“亦然。”
二皇子不语,妙懿笑道:“臣女不喜言谢,只愿身体力行的做些力所能及之事。”说到此处,她心中微微一痛,抬头时却依旧满面的春光明媚。
“不知臣女能做些什么?”
二皇子似乎被她的话勾起了一些兴致,抚着下巴想了想,将手里的书递了过去,温声道:“既然你身为女史,便做些份内之事吧。”
妙懿双手接过,见是一本《史记》,不由一笑,清了清嗓子,诵读起来。
她的声音本就清冽,宛如冬春之交的溪流,再加上语调活泼俏皮,听着倒是有几分趣味。二皇子微眯着眼,听得似乎很享受。

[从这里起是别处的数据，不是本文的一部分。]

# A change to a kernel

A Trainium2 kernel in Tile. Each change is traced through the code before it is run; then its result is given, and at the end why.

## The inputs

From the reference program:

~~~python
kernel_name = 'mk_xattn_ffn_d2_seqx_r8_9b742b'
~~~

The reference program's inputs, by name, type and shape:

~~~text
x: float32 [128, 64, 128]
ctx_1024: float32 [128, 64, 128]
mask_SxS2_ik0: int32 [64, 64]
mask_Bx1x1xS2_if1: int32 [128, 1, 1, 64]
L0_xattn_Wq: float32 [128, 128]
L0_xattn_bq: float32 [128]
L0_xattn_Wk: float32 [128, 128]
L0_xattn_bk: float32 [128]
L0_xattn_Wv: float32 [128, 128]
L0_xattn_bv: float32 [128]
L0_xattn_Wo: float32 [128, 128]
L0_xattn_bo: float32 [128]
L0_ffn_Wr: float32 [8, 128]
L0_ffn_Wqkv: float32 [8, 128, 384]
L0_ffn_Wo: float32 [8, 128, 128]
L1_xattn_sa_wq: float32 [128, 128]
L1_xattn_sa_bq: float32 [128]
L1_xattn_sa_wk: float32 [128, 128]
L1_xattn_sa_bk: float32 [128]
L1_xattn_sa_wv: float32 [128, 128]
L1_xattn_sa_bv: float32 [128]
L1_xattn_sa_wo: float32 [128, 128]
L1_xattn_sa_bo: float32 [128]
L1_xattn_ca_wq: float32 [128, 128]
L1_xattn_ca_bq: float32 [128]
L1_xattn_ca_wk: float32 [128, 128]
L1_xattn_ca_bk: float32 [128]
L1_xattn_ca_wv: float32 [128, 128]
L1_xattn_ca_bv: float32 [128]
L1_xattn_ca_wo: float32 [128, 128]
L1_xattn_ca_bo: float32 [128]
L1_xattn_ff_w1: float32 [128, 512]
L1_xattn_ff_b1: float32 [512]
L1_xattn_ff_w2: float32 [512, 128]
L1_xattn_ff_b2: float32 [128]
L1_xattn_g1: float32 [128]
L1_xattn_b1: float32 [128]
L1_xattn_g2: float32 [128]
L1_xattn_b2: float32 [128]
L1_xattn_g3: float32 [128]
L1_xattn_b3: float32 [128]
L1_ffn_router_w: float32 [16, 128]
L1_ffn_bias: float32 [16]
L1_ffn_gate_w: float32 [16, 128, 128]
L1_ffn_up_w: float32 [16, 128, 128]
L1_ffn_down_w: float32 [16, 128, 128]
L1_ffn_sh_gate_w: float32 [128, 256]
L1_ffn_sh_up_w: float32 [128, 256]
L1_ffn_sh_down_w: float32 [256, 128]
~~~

妙懿念了一篇,总没听见二皇子说话,便放慢了语速,偷偷朝二皇子瞥去。
只见二皇子已经闭上了眼睛,十分闲适的仰在木椅上,亮晶晶阳光照在他英挺俊美的眉眼上,平静而柔和。
“继续念,别停。”
他忽然开口,吓了妙懿一跳,忙又继续念了起来。
念了一篇,又念一篇,终觉口干舌燥起来。妙懿决定忽略这个感觉,口内一刻不停的诵读着。头顶日光的温度随着时辰的变化而逐渐升高,蒸得琼花的香味越发浓烈,引来许多彩翅蝴蝶翩跹其中,寻芳采蜜。
正念到“鸿门宴”一节,说“项庄拔剑起舞,项伯亦拔剑起舞,常以身翼蔽沛公,庄不得击。”二皇子缓缓睁开了眼,抚掌叹息了一声:“唐小姐念得这般精彩,我却睡着了,着实不该的。”
说着,余光朝石桌上扫去,上面放着一个朱红色填漆茶盘,内置一只紫砂壶并一枚小茶盅。
“请用。”他说。
妙懿此刻只觉喉咙冒火,忍不住咳了两声,闻言,忙向二皇子了道谢,将书递还后,自己斟了一盅,润了两口,顿觉喉咙舒爽了许多。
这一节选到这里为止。